Single by Robin Schulz featuring Jasmine Thompson

from the album Prayer
- Released: 24 October 2014
- Recorded: 2014
- Genre: Deep house; tropical house;
- Length: 2:59
- Label: Tonspiel (Warner Music Group)
- Songwriters: Robin Schulz; Tom Havelock;
- Producer: Robin Schulz

Robin Schulz singles chronology
| "Willst Du" (2014) | "Sun Goes Down" (2014) | "Headlights" (2015) |

Jasmine Thompson singles chronology
| "Ain't Nobody" (2013) | "Sun Goes Down" (2014) | "Ain't Nobody (Loves Me Better)" (2015) |

Music video
- "Sun Goes Down" on YouTube

= Sun Goes Down (Robin Schulz song) =

"Sun Goes Down" is a song by German DJ and record producer Robin Schulz.

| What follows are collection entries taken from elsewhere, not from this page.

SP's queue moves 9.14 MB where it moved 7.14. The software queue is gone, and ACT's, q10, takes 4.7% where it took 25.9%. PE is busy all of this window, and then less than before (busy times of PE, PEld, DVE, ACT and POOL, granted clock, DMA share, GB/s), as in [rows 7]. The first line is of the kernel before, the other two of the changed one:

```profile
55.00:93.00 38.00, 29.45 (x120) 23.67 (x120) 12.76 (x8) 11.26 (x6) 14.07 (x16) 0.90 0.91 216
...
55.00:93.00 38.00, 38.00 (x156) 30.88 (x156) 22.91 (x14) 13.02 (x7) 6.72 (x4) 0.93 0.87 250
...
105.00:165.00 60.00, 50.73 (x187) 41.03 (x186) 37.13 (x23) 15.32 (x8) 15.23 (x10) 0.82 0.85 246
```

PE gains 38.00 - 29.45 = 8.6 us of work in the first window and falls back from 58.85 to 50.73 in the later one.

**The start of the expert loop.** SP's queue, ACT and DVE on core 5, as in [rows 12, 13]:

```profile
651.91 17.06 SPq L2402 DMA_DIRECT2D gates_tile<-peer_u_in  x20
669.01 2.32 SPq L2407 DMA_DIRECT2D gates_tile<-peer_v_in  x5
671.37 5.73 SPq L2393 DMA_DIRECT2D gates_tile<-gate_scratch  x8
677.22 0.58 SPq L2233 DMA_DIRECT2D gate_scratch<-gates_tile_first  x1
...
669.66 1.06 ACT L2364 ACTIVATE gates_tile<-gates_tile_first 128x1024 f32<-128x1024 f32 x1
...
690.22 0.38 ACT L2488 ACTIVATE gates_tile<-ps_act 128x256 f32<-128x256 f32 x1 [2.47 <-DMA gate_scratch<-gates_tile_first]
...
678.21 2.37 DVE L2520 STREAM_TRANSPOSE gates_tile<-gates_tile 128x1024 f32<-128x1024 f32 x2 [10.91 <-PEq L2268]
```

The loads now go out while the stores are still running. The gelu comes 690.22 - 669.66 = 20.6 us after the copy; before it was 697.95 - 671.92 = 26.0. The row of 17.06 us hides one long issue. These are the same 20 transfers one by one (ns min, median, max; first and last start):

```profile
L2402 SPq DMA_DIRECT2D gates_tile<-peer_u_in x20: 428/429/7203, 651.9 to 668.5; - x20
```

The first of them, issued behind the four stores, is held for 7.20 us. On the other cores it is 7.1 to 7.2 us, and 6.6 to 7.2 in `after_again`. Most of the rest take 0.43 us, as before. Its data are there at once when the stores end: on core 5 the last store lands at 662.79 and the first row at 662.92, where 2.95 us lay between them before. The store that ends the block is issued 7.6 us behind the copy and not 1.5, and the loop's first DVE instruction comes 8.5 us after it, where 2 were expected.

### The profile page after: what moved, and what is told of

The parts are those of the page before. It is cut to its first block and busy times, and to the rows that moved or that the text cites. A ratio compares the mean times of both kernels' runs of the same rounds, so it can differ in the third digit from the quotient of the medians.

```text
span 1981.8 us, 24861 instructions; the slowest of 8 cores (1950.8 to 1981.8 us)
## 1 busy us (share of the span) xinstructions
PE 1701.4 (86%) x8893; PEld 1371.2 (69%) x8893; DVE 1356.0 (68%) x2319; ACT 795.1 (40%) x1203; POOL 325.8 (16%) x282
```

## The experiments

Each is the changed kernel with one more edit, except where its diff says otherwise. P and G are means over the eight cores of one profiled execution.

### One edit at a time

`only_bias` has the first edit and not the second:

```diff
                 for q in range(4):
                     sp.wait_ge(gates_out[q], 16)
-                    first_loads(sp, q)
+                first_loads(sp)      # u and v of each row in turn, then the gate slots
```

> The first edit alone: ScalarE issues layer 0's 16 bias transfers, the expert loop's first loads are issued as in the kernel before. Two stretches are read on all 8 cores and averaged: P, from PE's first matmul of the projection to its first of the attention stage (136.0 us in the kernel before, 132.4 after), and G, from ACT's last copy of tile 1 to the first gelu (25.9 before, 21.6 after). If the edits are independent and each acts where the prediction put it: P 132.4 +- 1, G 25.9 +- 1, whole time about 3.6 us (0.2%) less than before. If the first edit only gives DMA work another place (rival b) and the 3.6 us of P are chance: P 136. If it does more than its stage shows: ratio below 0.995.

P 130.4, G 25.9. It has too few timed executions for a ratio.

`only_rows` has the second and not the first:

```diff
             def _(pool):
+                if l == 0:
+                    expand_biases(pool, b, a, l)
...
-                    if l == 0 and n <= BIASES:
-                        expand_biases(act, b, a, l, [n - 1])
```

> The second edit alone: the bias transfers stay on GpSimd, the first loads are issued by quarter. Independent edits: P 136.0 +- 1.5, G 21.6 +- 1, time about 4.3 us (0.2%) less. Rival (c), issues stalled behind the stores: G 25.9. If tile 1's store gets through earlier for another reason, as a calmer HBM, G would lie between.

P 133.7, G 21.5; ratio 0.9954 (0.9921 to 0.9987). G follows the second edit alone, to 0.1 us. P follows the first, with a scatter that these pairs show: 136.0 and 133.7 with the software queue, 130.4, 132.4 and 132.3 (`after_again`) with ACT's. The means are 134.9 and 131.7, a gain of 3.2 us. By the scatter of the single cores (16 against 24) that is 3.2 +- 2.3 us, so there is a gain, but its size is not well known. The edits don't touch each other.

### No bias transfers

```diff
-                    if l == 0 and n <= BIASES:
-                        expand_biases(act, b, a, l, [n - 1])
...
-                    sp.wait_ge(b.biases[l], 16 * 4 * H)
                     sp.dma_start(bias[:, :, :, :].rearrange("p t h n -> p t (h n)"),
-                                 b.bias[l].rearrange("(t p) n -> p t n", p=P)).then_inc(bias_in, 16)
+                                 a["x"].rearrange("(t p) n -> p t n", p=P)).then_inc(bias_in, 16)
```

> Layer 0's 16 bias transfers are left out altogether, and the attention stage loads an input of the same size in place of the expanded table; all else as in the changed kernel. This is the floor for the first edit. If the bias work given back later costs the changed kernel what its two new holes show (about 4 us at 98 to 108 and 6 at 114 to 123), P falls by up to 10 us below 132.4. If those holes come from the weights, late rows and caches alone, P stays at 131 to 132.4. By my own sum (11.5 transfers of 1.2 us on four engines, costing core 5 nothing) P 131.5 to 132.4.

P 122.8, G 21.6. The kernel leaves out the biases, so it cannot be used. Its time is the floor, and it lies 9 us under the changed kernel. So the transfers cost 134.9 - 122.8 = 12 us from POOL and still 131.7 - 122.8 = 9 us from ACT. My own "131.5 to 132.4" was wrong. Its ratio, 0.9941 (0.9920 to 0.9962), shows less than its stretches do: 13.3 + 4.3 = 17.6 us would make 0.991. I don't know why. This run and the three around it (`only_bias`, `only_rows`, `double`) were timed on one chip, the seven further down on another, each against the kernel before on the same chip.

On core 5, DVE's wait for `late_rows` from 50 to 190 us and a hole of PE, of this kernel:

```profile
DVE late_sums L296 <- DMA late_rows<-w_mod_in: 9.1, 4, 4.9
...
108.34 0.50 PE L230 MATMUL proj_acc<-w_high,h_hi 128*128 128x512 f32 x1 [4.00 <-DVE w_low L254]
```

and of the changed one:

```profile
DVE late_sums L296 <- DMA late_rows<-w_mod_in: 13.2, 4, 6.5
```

It features the vocals from British singer Jasmine Thompson. The song was released in Germany as a digital download on 24 October 2014. The song peaked at number two on the German Singles Chart.

It served as the official song of the 2015 CONCACAF Gold Cup.

The song's composition consists of a piano, and a saxophone drop, accompanied by Schulz's beats, and Thompson's vocals. At the beginning of the song, the vocals and the drop, a loud, horn-like sound effect is played.

==Music video==
The accompanying music video for "Sun Goes Down" was made in September 2014 by director Lilja and shows various protagonists in different places all over Europe.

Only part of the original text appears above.